FIG. 12 is a diagram for explaining thinning-out by the thinning-out device in FIG. 7;

FIG. 13 is a diagram for explaining a print pulse generator of the gate array of FIG. 9;

FIG. 14 is a diagram for explaining a problem when a delay time is not given when printing at 1.5 × speed by a conventional print head drive control device.
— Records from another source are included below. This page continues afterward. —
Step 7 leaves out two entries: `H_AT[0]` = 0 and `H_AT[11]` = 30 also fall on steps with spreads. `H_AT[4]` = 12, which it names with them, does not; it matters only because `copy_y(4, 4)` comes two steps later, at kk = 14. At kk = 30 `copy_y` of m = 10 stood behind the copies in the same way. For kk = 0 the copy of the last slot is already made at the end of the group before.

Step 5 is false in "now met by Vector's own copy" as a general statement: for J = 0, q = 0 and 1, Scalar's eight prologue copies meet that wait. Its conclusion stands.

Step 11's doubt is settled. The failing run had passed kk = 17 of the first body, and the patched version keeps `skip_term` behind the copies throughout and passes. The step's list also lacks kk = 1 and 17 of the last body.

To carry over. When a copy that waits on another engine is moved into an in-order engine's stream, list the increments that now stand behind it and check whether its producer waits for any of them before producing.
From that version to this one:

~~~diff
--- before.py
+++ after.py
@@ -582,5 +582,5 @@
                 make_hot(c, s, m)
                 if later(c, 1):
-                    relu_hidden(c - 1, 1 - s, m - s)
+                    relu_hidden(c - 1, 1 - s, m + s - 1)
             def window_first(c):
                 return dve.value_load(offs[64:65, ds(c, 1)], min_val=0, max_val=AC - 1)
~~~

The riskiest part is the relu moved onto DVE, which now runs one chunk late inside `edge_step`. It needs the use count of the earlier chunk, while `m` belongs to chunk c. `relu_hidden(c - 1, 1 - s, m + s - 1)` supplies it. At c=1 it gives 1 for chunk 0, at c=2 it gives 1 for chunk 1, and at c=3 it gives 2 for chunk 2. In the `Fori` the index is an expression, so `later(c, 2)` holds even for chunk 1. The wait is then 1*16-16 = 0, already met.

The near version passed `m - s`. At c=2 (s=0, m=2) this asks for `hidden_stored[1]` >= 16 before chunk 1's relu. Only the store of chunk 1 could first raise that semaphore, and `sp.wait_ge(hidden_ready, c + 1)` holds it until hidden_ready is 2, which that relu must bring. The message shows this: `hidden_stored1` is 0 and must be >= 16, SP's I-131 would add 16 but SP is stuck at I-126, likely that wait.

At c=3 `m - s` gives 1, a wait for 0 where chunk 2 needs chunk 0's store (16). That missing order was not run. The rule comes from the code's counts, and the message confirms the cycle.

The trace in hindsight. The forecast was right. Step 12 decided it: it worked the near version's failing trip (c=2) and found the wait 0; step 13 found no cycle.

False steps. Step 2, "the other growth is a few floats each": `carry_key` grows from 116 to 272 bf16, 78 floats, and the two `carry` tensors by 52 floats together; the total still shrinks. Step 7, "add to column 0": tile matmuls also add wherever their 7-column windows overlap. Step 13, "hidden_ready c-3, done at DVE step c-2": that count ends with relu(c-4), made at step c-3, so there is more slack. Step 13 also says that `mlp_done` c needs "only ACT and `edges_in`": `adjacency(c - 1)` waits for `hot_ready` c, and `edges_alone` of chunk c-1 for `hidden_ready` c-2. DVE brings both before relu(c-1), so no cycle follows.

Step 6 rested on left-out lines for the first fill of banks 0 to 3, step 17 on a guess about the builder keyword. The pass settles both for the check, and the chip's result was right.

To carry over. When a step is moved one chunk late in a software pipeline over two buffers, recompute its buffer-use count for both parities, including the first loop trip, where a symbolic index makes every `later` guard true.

FIG. 15 is a diagram for explaining a case where a delay time is given at 1.5 × speed printing by a conventional print head drive control device.

[Explanation of symbols]

 Reference Signs List 22 carriage 40 print head 42 print wire 44 laminated piezoelectric element 45 wire driving device 100 history judgment unit 102 history control unit 106 ON time width storage unit 110 print pulse generation unit

Claims (1)

(57) [Claims] A print wire operated by a wire driving device is movable relative to a print medium at 1 × speed and 1.5 × speed, and two print wires are continuously arranged in the relative movement direction. Dot with the 1x speed
Same maximum operation in both 1.5x speed print modes
When a printed wire is formed by operating a printed wire in a possible cycle
In this case, it is created to print
Each of the two types of print data corresponding to each print mode
In a drive control device of a wire dot type print head that prints a character by a set of dots formed thereby, a print wire is operated based on each of the plurality of dots continuously arranged in the direction of the relative movement. Is issued with a delay of a predetermined delay time when the relative moving speed is 1 ×, and when the relative moving speed is 1 ×, and when the speed is 1.5 ×. A drive control device for a print head, characterized in that a projection command generating means for issuing a projection command without delay is provided.